SciPy, as of 1.4.0, has an implementation as well in scipy.sparse.csgraph.maximum_flow
that might be easier to use as part of your build chain (as the package is available through pip/conda).
It works by manipulating sparse matrices (hence scipy.sparse
) representing the adjacency matrix of the graph, and as such, the underlying data structure is close to the metal, and with the algorithm itself being implemented in Cython, performance should be on par with e.g. graph-tool.
How the different implementations compare with regards to performance will always depend on the structure of the graph whose maximum flow you're interested in, but as a simple benchmark, I tried running random graphs with different sparsities through NetworkX, graph-tool, and SciPy. All of them play well with NumPy arrays, so to ensure a level playing field, let us create methods so that each of them take as inputs NumPy arrays with shape (density*1000*1000, 3) whose rows are edges, and whose columns are the two vertices incident to a given edge, as well as the capacity of the edge.
import numpy as np
from scipy.sparse import rand
def make_data(density):
m = (rand(1000, 1000, density=density, format='coo', random_state=42)*100).astype(np.int32)

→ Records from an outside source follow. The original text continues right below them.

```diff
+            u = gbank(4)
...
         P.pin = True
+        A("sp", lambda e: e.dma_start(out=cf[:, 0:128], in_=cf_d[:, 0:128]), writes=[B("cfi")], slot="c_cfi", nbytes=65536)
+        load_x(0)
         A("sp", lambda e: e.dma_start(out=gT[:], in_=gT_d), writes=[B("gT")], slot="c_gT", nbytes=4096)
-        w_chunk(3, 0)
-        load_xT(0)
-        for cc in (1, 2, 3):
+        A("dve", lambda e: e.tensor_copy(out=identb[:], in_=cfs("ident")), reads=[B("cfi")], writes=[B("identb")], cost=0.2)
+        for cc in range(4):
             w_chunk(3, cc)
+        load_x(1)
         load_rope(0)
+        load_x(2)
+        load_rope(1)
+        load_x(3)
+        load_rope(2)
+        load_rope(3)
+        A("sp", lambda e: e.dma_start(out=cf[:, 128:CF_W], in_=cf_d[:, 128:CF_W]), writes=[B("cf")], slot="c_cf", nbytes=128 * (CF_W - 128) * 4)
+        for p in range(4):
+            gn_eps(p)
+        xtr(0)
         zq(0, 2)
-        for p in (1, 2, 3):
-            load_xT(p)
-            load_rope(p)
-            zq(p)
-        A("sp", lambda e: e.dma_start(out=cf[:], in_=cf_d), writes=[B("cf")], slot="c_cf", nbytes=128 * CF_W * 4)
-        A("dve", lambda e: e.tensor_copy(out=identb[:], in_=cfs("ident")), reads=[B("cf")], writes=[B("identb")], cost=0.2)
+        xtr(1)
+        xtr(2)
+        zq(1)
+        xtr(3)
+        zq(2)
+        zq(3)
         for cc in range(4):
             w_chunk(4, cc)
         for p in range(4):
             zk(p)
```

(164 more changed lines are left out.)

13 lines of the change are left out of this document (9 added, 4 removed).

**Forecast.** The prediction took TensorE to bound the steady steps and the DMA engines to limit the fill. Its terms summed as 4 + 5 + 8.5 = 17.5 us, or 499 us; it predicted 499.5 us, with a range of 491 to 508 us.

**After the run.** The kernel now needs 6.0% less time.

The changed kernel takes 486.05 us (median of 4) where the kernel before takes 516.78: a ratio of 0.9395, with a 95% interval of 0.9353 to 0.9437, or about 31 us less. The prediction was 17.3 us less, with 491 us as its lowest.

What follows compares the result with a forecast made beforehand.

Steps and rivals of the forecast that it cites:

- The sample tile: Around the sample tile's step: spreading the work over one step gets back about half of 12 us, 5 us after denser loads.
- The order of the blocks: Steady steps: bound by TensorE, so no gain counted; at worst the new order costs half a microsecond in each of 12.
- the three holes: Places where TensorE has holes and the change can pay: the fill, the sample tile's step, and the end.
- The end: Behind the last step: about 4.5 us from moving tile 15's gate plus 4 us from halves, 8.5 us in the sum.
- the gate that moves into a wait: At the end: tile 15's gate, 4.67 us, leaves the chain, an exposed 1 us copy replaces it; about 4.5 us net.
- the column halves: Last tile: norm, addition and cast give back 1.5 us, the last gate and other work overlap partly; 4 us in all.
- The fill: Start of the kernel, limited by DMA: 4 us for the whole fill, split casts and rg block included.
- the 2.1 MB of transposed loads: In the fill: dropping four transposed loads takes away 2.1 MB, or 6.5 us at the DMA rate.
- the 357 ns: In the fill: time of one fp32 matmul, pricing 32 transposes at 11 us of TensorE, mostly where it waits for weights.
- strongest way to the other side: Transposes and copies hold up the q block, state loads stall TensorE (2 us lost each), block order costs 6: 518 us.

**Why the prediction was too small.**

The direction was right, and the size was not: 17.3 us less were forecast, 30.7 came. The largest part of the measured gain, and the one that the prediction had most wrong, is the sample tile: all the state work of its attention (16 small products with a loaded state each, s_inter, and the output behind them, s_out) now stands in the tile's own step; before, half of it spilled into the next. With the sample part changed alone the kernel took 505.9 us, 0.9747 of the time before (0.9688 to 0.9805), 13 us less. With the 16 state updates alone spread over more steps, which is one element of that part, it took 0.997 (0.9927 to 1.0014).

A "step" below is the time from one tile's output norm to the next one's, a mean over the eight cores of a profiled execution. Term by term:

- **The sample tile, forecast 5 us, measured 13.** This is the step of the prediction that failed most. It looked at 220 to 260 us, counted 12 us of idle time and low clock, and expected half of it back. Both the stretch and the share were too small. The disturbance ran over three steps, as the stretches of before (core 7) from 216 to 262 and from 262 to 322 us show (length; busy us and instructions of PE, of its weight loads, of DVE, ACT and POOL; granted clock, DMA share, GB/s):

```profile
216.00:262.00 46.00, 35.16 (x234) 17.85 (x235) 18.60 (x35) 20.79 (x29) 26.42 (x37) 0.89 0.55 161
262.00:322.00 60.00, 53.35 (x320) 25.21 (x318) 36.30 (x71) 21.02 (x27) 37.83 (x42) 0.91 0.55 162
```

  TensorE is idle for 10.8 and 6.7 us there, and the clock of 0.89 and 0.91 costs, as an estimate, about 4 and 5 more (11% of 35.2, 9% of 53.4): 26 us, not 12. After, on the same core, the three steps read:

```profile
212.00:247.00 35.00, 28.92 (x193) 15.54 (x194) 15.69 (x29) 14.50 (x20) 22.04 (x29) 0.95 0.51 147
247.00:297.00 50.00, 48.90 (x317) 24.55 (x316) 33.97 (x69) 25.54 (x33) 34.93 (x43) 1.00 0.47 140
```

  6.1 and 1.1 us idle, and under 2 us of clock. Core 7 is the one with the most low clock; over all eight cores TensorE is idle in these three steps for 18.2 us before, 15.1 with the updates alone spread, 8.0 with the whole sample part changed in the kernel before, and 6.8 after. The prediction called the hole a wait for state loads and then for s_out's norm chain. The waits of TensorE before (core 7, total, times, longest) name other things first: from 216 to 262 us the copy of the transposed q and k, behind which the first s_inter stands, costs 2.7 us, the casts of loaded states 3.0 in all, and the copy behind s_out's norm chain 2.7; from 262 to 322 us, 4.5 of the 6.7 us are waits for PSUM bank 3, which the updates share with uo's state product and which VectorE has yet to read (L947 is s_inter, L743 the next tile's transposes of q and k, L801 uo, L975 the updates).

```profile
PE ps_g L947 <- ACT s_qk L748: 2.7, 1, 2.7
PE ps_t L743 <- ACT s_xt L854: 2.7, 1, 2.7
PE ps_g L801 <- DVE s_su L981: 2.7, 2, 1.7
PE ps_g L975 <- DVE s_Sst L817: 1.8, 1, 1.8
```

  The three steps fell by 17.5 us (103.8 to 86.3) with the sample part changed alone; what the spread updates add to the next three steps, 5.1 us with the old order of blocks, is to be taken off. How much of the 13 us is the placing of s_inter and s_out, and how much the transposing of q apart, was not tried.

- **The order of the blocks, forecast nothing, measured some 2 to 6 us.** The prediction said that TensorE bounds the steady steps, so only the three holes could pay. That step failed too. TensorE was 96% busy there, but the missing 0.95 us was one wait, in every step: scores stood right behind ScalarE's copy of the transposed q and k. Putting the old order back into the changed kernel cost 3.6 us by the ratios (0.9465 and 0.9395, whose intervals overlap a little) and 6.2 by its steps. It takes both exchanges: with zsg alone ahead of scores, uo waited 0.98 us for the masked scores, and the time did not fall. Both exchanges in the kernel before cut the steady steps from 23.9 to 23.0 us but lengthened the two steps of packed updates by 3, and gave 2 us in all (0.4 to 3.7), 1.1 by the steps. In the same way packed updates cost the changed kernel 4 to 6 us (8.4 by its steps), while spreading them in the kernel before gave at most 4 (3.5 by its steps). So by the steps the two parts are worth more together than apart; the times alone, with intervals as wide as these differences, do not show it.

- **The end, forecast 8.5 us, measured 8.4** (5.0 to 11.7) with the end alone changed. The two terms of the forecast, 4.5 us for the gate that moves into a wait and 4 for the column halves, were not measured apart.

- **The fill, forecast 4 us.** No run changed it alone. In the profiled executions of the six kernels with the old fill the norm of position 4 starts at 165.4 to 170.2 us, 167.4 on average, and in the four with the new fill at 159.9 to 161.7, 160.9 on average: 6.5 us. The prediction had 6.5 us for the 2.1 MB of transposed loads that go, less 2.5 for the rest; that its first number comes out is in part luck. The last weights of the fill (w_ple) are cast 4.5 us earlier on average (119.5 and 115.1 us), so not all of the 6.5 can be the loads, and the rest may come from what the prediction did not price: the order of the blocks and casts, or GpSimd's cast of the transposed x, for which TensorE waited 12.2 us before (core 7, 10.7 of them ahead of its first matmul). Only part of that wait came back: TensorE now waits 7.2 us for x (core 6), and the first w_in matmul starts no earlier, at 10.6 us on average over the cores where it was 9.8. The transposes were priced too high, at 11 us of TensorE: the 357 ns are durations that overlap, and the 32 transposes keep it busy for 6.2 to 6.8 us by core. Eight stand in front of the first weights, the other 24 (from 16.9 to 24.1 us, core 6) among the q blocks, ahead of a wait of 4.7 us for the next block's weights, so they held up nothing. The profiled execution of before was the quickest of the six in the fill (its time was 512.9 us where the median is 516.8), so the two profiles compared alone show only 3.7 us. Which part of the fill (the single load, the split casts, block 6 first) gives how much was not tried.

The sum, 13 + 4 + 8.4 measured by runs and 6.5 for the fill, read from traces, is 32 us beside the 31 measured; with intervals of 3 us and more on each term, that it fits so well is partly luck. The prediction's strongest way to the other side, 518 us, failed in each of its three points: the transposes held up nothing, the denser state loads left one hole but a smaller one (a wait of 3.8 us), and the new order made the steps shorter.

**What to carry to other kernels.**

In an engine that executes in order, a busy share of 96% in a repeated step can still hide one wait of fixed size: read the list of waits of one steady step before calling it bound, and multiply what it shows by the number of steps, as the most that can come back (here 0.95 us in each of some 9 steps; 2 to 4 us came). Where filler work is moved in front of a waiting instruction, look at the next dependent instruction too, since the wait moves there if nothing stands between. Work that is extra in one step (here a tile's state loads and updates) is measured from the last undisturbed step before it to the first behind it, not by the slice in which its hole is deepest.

return np.vstack([m.row, m.col, m.data]).T
data01 = make_data(0.1)
data03 = make_data(0.3)
data05 = make_data(0.5)
With this, the various frameworks can calculate the value of a maximum flow as follows:
import graph_tool.all as gt
from scipy.sparse import coo_matrix, csr_matrix
from scipy.sparse.csgraph import maximum_flow
import networkx as nx
def networkx_max_flow(data, primitive):
m = coo_matrix((data[:, 2], (data[:, 0], data[:, 1])))
G = nx.from_numpy_array(m.toarray(), create_using=nx.DiGraph())
return nx.maximum_flow_value(G, 0, 999, capacity='weight', flow_func=primitive)
def graph_tool_max_flow(data, primitive):
g = gt.Graph()
cap = g.new_edge_property('int')
eprops = [cap]
g.add_edge_list(data, eprops=eprops)
src, tgt = g.vertex(0), g.vertex(999)
res = primitive(g, src, tgt, cap)
res.a = cap.a - res.a
return sum(res[e] for e in tgt.in_edges())
def scipy_max_flow(data):
m = csr_matrix((data[:, 2], (data[:, 0], data[:, 1])))
return maximum_flow(m, 0, 999).flow_value
And with this, examples of IPython benchmarks become
%timeit networkx_max_flow(data01, nx.algorithms.flow.shortest_augmenting_path)
%timeit graph_tool_max_flow(data03, gt.push_relabel_max_flow)
%timeit scipy_max_flow(data05)
I then see the following results:
+----------------------------------------------+----------------+----------------+---------------+
| Algorithm | Density: 0.1 | Density: 0.3 | Density: 0.5 |
+----------------------------------------------+----------------+----------------+---------------+
| nx.algorithms.flow.edmonds_karp | 1.07s | 3.2s | 6.39s |
| nx.algorithms.flow.preflow_push | 1.07s | 3.27s | 6.18s |
| nx.algorithms.flow.shortest_augmenting_path | 1.08s | 3.25s | 6.23s |
| gt.edmonds_karp_max_flow | 274ms | 2.84s | 10s |
| gt.push_relabel_max_flow | 71ms | 466ms | 1.42s |
| gt.boykov_kolmogorov_max_flow | 79ms | 463ms | 895ms |
| scipy.sparse.csgraph.maximum_flow | 64ms | 234ms | 580ms |
+----------------------------------------------+----------------+----------------+---------------+
Again, results will depend on the graph structure, but this at least suggests that SciPy should offer you performance on par with graph-tool.